Kazunari Makino

Influence of axle–wheel interface on ultrasonic testing of fatigue cracks in wheelset

For the ultrasonic testing at the wheel seat of railway axles, quantitative investigation of the reflection and transmission phenomena at the axle-wheel interface is important. This paper describes the influence of the axle-wheel interface on the ultrasonic testing of a fatigue crack in a wheelset by applying the spring interface model. The normal and tangential stiffnesses were identified experimentally for an as-manufactured wheelset at the normal incidence, and the reflection coefficient for the shear-wave oblique incidence was calculated. A parametric study was performed to clarify the influence of these interfacial stiffnesses on the incident-angle dependence of the reflection coefficient. The calculated reflection coefficient at the incident angle of 45° qualitatively explained the relative echo-height decrease due to the presence of a wheel observed experimentally for a wheelset in fatigue loading by rotating bending. The quantitative difference between the experimental and calculated results was considered to be due to the reduction of the effective interference of shrink fit by the wear at the axle-wheel interface during the fatigue loading as well as by the applied bending moment. For the estimated relative echo-height decrease to agree with the experimental results, the interfacial stiffnesses were found to be smaller than the values identified for the as-manufactured wheelset by a factor of 0.5-0.7.

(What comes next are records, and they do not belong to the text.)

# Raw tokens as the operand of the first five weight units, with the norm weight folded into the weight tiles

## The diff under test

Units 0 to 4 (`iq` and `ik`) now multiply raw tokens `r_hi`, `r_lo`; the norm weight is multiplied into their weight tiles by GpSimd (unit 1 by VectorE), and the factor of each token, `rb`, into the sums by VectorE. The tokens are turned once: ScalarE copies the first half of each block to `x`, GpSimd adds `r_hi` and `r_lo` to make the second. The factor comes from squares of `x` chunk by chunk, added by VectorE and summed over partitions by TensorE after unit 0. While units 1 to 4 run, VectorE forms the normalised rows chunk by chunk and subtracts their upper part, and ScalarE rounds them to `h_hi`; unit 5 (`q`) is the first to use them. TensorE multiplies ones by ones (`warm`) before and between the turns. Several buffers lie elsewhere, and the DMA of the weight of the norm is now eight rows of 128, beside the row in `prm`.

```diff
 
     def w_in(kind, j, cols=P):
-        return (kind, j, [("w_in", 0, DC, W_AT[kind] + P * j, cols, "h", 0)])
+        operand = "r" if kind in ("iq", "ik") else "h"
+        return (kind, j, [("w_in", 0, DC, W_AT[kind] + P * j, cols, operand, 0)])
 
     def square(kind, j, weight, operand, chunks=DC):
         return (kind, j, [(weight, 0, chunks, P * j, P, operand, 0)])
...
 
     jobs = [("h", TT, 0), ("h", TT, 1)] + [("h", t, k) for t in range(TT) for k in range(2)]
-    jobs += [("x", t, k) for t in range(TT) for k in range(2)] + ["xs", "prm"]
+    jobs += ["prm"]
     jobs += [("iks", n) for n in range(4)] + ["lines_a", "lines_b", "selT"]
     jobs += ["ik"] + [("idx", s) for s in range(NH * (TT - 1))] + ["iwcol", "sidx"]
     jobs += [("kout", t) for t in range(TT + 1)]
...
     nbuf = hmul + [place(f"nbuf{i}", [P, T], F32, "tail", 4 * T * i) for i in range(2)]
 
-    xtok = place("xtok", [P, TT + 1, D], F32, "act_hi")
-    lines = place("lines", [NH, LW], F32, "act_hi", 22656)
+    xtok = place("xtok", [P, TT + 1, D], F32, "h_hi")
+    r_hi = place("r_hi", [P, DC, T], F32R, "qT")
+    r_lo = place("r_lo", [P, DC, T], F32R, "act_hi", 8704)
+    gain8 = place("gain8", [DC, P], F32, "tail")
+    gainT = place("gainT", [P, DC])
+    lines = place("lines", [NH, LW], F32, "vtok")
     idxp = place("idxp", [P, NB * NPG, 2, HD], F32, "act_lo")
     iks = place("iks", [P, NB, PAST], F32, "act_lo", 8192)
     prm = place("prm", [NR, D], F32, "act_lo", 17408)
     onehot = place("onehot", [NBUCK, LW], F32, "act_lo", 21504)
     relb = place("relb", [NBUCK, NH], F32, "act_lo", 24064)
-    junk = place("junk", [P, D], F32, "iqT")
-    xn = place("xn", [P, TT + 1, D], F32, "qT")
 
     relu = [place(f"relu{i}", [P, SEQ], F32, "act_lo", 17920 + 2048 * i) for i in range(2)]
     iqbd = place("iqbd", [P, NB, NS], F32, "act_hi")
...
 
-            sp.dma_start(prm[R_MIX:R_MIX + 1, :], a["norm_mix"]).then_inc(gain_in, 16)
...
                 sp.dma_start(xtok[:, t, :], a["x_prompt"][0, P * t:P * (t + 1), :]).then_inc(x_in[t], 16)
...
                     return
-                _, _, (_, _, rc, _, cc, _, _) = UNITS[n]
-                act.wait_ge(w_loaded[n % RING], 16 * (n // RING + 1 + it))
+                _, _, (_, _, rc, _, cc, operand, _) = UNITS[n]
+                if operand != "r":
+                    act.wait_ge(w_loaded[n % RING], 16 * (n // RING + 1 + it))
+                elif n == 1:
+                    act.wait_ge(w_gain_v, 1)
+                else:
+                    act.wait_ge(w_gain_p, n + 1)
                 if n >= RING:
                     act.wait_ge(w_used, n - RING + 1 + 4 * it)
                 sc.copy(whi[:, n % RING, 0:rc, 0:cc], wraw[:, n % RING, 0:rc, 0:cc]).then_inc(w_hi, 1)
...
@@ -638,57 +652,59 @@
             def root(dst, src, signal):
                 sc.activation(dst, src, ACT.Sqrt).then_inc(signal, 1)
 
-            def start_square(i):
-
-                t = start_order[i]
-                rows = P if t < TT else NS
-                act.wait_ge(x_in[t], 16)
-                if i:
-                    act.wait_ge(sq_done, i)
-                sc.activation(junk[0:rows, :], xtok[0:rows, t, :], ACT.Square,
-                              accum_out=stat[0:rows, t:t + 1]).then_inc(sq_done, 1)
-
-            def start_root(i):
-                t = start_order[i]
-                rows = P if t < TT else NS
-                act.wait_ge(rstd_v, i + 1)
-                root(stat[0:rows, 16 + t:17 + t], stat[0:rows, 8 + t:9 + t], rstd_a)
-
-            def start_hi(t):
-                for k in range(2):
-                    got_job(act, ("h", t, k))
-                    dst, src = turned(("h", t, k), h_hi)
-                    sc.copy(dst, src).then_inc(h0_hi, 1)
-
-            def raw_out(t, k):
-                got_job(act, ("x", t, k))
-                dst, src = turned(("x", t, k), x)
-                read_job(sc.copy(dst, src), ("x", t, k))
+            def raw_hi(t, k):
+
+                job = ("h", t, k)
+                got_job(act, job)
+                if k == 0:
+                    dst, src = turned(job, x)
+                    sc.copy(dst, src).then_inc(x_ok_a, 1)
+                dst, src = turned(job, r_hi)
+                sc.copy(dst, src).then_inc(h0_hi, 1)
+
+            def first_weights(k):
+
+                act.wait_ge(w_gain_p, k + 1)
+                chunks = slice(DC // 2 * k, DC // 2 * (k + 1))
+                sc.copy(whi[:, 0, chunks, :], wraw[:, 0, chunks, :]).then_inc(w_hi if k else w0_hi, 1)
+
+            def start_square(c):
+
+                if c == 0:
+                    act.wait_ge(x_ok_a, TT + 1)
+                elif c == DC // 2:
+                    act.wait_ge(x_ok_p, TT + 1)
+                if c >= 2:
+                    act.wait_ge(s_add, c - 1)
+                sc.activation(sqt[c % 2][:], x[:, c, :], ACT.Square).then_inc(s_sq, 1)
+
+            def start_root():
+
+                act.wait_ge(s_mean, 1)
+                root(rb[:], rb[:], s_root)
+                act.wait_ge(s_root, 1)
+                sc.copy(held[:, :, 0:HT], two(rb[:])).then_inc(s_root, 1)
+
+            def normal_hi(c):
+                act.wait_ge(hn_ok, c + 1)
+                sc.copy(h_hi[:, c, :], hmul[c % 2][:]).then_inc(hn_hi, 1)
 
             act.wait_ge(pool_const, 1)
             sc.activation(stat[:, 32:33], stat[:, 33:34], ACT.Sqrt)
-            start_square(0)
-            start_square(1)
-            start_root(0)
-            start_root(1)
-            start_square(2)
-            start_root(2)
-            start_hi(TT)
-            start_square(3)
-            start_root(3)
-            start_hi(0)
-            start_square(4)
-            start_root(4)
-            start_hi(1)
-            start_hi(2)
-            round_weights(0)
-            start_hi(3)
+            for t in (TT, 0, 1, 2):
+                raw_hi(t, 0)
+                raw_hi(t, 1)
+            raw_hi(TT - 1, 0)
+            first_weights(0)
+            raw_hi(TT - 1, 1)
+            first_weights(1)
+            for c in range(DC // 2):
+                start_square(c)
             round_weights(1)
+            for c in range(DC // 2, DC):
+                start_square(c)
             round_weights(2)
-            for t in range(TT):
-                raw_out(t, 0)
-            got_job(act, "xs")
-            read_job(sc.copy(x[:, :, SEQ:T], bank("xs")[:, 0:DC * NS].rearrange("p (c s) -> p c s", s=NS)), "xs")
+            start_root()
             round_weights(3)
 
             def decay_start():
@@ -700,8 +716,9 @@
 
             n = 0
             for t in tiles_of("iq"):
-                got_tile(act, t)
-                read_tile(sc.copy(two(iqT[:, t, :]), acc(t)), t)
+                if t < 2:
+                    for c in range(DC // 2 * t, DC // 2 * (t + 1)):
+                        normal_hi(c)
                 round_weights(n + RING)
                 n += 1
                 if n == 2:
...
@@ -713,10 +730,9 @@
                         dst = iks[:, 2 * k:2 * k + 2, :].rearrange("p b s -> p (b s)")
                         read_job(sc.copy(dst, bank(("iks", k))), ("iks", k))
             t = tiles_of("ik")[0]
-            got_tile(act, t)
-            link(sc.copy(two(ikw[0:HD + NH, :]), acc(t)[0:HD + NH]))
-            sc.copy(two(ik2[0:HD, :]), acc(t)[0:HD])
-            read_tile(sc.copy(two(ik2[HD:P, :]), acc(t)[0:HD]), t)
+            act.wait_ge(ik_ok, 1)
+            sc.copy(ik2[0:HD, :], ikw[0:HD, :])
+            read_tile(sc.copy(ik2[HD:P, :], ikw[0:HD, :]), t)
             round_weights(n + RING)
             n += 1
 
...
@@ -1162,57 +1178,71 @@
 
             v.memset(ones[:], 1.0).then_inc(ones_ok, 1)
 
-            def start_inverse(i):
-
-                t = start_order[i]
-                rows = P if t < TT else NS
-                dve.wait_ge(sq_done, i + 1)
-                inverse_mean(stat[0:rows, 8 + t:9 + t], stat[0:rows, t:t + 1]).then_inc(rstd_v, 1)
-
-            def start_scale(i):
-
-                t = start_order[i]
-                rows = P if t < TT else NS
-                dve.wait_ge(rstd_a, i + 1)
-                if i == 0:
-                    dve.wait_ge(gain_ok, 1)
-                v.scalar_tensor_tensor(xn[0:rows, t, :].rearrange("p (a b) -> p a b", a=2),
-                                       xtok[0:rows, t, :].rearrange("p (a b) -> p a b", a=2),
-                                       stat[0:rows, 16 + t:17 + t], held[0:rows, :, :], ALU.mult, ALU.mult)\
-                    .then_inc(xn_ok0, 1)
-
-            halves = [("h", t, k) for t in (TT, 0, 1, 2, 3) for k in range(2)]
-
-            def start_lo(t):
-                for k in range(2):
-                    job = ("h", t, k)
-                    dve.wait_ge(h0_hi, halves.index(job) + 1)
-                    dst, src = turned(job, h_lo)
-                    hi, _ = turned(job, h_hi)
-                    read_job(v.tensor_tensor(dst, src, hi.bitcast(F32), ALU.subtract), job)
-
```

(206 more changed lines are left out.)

Ultrasonic evaluation of fatigue cracks at the wheel seat of a miniature wheelset

Ultrasonic testing of axles is an important issue with regard to the integrity assessment of railway vehicles. In this study, several aspects of the ultrasonic evaluation of fatigue cracks in an axle are examined experimentally. Namely, the effects of (i) the bending load applied to the axle, (ii) the presence of a wheel fitted to the axle and (iii) the nominal frequency and the type of an ultrasonic probe, on the measured ultrasonic echo height of a crack are examined. To this aim, two fatigue cracks of different depths were developed at the wheel seat of a miniature wheelset test piece by rotating bending, and were inspected using angle probes and grazing shear-horizontal-wave (SH-wave) probes under bending loads. The echo height of the cracks varied remarkably with the bending stress due to its crack opening/closing effect, accompanying some hysteresis. A possible reason for this is discussed qualitatively based on the ultrasonic wave transmission across the crack surfaces as well as the axle–wheel interface. The performances of different probes in detecting echo signals as well as estimating crack depths are compared and discussed. As a result, it is found that (i) the use of grazing SH-wave probes may be useful for crack detection, and (ii) the application of bending load to the wheelset will be advantageous in highlighting the echo signal. The observed effect of the nominal frequency of the probe on the echo-height level is examined in a qualitative manner. Finally, the applicability of the present results to full-sized axles is discussed.

Ultrasonic inspection of axle flaws at fitting seats in consideration of probability of detection (POD)

In the ultrasonic inspection of railway axles, the sensitivity is usually adjusted using a model wheelset where some artificial flaws are machined. The flaw echo height can be associated with its size by the linear regression. However, the echo heights essentially have some dispersion and it would become wider for the flaws in the fitting seats where a wheel or a gear is fitted. In this study, the relation between the flaw echo height and the reflection area of flaws was obtained for the hollow axles with some artificial flaws on their respective surfaces. The relation for the flaws in the axle body was compared with the one for the flaws in the wheel seat with the help of the probability of detection (POD) curve. Even though the detection threshold with the probability of 50% was set for a flaw having an almost identical area in each case, the detectable area of a flaw with the probability of 90% at a lower confidence limit of 95% in the wheel seat was more than twice larger than that in the axle body. It implies that the flaw detection threshold in the fitting seats should be lowered additionally to keep sufficient confidence.

Modeling and simulation of ultrasonic testing on miniature wheelset

An ultrasonic testing was carried out for a fatigue crack with the depth of 3.5 mm which was developed on the surface of the wheel seat of a miniature wheelset test piece by the rotating bending fatigue test. The decrease of the flawecho height in case with the wheel to that without the wheel was 13.1 dB when using a 2 MHz probe. We applied a model referred to as the “acoustic impedance adjustment model” to the axle–wheel interface and performed a finite element analysis of the ultrasound propagation. The calculation result showed that the decrease was 10.6 dB, which differed slightly from the experimental result. We discussed the difference of these results.